#### Task prompt
The answer must consist of each line below that holds the word "four", copied as it stands.

#### Data supplied

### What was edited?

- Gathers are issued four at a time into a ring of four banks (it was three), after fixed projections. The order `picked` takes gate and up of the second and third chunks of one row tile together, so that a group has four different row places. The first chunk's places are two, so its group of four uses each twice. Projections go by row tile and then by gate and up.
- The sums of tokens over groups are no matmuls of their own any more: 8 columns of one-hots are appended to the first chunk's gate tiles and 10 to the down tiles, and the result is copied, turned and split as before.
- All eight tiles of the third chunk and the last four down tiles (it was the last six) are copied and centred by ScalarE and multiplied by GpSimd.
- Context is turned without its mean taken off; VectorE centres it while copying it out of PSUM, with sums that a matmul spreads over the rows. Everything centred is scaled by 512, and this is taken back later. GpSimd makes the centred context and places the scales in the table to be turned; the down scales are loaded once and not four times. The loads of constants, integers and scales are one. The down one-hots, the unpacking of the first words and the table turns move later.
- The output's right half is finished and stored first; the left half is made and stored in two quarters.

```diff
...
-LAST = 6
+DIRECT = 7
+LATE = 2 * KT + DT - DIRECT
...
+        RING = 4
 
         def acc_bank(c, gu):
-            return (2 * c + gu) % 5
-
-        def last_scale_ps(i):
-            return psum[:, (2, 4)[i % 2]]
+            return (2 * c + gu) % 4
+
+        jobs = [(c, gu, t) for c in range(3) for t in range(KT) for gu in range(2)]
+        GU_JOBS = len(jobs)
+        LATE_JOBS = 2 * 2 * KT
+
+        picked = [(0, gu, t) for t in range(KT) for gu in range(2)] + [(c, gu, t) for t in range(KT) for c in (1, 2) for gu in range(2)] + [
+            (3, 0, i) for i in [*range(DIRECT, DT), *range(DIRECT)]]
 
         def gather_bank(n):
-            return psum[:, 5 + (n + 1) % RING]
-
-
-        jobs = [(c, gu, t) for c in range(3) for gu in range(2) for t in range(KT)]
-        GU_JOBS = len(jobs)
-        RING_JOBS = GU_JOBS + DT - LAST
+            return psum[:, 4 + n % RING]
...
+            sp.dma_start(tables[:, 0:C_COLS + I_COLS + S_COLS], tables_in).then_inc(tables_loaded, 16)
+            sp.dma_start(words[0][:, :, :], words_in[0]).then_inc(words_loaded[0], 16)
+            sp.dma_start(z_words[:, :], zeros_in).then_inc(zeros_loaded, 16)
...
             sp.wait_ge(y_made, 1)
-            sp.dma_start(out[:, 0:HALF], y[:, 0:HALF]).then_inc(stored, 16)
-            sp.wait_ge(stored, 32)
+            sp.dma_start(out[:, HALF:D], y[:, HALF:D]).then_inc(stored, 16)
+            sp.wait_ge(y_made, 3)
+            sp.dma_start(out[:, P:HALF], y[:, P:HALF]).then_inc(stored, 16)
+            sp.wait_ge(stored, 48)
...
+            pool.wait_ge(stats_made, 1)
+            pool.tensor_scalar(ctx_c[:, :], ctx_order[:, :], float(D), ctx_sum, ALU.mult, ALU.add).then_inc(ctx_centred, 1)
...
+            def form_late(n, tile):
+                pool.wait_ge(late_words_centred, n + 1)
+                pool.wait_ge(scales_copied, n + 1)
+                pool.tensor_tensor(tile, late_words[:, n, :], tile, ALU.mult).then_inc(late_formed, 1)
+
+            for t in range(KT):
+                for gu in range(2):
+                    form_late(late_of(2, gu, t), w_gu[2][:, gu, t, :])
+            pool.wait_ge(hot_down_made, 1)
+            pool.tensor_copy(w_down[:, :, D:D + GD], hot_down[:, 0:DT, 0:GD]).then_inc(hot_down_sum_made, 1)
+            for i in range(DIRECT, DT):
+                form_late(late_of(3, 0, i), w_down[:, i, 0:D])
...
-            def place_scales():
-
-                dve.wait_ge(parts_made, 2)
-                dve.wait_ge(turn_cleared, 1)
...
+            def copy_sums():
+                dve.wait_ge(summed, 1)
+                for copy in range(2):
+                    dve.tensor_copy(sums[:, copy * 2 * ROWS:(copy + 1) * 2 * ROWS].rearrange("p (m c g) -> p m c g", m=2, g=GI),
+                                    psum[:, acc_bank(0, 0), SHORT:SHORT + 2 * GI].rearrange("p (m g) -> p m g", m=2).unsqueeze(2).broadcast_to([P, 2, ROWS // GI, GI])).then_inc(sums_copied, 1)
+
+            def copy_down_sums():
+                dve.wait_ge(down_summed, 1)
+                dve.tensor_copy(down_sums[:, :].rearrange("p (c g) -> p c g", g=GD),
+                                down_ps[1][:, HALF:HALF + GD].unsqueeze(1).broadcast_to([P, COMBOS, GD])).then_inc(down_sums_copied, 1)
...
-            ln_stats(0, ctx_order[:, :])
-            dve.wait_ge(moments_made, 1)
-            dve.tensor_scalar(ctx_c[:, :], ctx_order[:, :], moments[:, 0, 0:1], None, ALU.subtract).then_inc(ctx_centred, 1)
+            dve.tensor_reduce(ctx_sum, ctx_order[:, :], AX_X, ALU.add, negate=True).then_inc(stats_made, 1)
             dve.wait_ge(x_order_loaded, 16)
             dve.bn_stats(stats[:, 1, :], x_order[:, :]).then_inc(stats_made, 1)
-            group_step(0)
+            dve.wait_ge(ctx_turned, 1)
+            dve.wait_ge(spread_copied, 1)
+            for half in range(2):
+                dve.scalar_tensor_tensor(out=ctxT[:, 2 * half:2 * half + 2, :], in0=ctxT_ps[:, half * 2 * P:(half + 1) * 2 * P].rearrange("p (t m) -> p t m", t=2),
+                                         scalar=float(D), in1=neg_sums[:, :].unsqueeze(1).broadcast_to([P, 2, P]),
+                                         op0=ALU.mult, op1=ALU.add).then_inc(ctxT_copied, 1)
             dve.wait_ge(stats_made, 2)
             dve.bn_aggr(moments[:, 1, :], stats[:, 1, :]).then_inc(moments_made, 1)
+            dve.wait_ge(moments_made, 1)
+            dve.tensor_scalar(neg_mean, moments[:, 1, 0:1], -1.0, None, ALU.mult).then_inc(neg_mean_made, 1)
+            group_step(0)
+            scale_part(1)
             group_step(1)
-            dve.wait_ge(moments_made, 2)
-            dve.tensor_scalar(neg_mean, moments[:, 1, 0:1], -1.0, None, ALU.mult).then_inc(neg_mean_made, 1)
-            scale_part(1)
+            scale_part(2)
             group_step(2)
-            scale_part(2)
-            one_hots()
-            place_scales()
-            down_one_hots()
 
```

#### Answer for this exercise
- Gathers are issued four at a time into a ring of four banks (it was three), after fixed projections. The order `picked` takes gate and up of the second and third chunks of one row tile together, so that a group has four different row places. The first chunk's places are two, so its group of four uses each twice. Projections go by row tile and then by gate and up.
- All eight tiles of the third chunk and the last four down tiles (it was the last six) are copied and centred by ScalarE and multiplied by GpSimd.
- Context is turned without its mean taken off; VectorE centres it while copying it out of PSUM, with sums that a matmul spreads over the rows. Everything centred is scaled by 512, and this is taken back later. GpSimd makes the centred context and places the scales in the table to be turned; the down scales are loaded once and not four times. The loads of constants, integers and scales are one. The down one-hots, the unpacking of the first words and the table turns move later.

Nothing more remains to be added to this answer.